Hill wrote that OpenAI, the creator of ChatGPT, gave her a statement in which it said, “We’re working to understand and reduce ways ChatGPT might unintentionally reinforce or amplify existing, negative behavior.”
Surreptitious AI use
Meanwhile, the telemedicine therapy company BetterHelp has come under fire for having therapists who send AI-generated messages to clients in text sessions. The news came as BetterHelp’s parent, Teladoc, cited BetterHelp’s struggles as a factor in a challenging quarter for the business.
In this Reddit thread, a Redditor wrote of asking a question and then getting a response: “Their response was incredibly formulaic, generic and not very human or nuanced. I got suspicious and ran it through a few AI detectors and yep, you guessed it mostly AI generated. I continued to reply and question things asking for more specifics and got a few more back and forth responses that were in the same vain which also didn’t pass AI detection tests.”
Another BetterHelp client, Brendan Keen, wrote on Medium of an adventure with an AI-assisted therapist on the platform, “Artificial Empathy: My BetterHelp Therapist Took an AI Shortcut.”
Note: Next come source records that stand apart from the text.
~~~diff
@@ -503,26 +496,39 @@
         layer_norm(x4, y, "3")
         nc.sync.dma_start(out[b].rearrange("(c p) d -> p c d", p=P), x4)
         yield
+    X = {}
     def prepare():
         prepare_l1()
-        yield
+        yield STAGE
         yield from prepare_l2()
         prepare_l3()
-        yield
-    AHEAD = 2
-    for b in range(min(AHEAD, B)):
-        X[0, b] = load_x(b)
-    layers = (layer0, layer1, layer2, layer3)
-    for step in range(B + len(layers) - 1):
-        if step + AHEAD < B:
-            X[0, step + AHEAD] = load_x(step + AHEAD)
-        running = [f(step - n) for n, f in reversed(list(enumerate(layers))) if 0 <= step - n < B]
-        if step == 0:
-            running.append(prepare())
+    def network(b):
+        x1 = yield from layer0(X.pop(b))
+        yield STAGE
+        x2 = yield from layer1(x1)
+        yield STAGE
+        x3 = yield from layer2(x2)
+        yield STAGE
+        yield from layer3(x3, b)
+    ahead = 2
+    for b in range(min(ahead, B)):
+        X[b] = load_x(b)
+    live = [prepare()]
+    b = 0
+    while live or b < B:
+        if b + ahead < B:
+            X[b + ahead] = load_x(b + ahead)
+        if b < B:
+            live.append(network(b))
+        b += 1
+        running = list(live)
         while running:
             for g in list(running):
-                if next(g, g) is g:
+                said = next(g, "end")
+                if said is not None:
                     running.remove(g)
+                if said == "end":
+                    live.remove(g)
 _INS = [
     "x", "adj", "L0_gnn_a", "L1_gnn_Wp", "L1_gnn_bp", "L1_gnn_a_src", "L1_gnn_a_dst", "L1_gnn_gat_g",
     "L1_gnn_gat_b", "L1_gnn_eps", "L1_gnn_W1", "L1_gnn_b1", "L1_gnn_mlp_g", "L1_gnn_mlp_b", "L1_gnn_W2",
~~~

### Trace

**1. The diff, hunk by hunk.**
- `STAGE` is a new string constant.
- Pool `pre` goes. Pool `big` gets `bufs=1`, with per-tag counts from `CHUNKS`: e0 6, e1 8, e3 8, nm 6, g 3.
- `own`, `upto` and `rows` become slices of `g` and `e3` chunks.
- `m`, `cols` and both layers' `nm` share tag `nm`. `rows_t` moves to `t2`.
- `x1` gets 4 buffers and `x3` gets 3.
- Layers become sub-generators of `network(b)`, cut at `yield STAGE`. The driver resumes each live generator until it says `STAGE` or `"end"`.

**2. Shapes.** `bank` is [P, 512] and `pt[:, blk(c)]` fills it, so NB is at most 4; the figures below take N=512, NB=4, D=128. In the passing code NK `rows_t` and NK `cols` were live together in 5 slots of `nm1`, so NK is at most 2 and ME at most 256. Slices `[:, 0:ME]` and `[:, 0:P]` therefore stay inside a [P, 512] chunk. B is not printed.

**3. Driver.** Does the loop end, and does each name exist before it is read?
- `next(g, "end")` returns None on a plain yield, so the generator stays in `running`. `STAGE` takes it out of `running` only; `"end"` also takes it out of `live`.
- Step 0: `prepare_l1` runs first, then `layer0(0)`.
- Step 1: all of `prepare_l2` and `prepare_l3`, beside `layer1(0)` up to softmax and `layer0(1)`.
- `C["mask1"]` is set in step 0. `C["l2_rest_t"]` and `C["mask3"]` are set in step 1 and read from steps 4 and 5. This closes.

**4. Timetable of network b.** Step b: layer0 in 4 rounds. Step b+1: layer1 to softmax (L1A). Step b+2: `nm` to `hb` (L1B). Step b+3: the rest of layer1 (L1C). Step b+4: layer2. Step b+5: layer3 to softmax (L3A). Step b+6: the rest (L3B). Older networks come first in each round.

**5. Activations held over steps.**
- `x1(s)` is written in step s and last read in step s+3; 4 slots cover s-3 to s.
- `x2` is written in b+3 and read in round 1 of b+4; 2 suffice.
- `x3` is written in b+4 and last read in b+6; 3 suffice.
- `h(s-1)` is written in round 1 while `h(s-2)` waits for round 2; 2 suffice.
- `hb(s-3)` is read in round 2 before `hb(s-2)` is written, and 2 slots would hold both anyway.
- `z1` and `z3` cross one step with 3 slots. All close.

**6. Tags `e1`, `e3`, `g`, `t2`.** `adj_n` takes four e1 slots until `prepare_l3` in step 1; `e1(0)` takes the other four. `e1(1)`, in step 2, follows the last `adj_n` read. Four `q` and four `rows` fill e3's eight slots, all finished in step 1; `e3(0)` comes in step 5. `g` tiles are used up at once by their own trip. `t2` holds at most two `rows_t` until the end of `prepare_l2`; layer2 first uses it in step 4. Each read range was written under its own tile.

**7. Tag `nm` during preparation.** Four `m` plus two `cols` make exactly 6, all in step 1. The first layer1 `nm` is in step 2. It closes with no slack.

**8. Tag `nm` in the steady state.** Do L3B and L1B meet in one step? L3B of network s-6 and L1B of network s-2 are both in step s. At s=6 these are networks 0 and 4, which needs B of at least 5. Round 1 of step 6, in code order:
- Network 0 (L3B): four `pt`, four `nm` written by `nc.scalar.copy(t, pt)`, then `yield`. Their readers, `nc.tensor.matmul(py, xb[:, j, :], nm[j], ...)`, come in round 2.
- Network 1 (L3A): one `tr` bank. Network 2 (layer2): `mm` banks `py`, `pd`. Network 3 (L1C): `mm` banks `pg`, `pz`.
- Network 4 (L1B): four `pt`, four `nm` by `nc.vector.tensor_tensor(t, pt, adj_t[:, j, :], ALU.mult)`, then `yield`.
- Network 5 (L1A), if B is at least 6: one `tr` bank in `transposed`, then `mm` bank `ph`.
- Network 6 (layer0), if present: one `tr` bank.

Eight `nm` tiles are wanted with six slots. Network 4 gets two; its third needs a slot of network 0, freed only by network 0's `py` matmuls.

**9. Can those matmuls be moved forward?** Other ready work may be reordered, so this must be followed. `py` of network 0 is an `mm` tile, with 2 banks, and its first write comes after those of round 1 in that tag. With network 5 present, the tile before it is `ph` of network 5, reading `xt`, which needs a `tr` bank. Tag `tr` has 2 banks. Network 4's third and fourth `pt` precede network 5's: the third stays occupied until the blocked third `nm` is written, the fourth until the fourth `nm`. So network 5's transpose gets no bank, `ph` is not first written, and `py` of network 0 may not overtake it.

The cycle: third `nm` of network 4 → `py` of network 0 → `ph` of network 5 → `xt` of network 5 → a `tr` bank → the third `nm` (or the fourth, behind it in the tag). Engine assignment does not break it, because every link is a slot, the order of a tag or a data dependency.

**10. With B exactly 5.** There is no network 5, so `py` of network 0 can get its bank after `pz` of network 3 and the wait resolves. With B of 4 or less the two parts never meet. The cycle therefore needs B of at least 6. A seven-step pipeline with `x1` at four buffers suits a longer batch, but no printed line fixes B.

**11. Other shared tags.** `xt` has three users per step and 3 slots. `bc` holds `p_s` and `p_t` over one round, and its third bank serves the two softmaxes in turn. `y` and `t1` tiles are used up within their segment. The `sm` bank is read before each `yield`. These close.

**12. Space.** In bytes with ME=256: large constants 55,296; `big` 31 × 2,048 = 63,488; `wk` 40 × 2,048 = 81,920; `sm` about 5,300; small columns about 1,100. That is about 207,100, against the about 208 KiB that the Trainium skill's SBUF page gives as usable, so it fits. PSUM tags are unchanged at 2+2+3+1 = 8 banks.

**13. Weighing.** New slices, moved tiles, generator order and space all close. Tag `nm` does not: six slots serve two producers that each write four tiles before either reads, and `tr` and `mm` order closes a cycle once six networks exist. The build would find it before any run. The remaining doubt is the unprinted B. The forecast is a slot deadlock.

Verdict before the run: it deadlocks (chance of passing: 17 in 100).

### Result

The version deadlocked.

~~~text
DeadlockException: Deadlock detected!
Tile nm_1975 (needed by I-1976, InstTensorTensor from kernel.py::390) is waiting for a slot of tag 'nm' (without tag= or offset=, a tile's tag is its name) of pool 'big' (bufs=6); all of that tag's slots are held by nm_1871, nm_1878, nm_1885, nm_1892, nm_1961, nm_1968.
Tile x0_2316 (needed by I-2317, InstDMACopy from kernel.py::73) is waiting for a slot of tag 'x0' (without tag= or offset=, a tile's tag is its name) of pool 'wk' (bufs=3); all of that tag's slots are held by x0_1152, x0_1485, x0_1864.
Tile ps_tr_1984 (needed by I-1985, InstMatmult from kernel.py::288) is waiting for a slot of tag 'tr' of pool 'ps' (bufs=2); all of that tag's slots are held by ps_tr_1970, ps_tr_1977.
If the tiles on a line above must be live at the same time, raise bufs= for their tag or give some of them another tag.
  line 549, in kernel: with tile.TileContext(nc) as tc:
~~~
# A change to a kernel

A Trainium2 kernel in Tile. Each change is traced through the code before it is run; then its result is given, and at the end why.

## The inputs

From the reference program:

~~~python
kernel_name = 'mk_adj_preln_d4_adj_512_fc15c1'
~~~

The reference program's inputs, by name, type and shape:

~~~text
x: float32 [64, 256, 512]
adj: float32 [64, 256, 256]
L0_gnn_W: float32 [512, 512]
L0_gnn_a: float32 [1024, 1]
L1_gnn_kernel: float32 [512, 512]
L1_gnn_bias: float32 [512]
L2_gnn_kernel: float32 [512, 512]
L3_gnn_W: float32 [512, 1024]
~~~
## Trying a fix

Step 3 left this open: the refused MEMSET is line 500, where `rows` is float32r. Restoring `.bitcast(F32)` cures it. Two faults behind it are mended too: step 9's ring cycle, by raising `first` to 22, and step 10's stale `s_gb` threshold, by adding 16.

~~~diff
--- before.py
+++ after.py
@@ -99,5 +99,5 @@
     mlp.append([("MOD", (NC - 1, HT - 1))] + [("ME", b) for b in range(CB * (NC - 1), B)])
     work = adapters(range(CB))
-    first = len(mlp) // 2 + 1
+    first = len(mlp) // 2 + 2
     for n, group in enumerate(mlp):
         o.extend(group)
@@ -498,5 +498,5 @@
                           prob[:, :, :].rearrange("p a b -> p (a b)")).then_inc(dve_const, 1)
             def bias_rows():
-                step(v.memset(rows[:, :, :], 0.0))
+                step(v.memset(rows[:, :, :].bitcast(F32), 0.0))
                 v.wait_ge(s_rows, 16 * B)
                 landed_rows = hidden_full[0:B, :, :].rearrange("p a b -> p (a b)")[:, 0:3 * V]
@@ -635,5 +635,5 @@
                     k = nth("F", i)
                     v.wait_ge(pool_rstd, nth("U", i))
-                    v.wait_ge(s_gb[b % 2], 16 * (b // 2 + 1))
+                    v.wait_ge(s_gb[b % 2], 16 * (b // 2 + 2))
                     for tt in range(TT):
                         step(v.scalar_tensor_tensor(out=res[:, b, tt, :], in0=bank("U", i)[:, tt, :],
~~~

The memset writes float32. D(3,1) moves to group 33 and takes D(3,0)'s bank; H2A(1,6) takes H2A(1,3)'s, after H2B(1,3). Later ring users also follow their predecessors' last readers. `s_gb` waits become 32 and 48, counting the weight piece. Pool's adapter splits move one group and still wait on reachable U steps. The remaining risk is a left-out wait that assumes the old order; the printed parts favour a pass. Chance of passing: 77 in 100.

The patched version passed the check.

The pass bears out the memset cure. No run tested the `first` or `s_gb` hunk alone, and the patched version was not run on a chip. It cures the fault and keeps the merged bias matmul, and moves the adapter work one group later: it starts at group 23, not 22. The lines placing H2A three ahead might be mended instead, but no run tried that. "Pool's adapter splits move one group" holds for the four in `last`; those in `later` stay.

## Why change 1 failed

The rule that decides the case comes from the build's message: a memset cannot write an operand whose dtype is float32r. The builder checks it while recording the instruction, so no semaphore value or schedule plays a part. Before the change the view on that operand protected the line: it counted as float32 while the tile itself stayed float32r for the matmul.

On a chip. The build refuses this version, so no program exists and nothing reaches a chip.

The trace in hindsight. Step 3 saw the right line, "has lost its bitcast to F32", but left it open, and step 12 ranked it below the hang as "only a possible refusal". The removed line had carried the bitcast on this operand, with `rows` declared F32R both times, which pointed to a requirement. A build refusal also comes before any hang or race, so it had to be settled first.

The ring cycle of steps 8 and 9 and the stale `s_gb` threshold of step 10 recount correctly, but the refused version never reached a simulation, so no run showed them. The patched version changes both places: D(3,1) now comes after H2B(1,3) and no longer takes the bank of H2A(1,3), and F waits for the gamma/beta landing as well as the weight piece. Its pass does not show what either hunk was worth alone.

“BetterHelp has already been in hot water for selling data to advertisers, but what did their legalese say about communications between a therapist and patient?” he wrote. “’Messages with your Therapist are not shared with any Third Party.’ Clearly, the sharing of my writing with a large language model was in violation of this policy. While I’m no lawyer, it would also seem this disclosure of my writing would constitute a breach of therapist-patient privilege in my state.
“If my intention was to chat with an AI about my feelings, I could’ve done so — at little or no cost. Instead, I invested the time and energy to engage a person of expertise. I felt an accute sense of betrayal when my thoughts were met with the impersonal voice of a machine. This artificial sleight-of-hand is not what BetterHelp users are signing up for.”
The short seller Blue Orca Capital wrote a research report saying in part: “We are short Teladoc Health, Inc. … because evidence shows that even though patients on the BetterHelp platform pay for mental health therapy from licensed therapists, with meaningful frequency, patients unknowingly receive ‘therapy’ from AI. We think this is rotten and potentially harmful. BetterHelp knows this is wrong, because it warns on its website that therapy by AI dehumanizes patients and ‘may harm the mental health of clients who use it for therapy.’ Yet, in our opinion, BetterHelp gives its therapists perverse incentives to cut corners by using AI.”
In its earnings report, Chuck Divita, Chief Executive Officer of Teladoc Health, said: “In BetterHelp, while we were pleased with the sequential improvement in key metrics in the fourth quarter, the operating environment continues to be challenging and we remain focused on actions to stabilize results consistent with our overall virtual mental health strategy.” BetterHelp segment revenue decreased 10% to $249.8 million, the report added.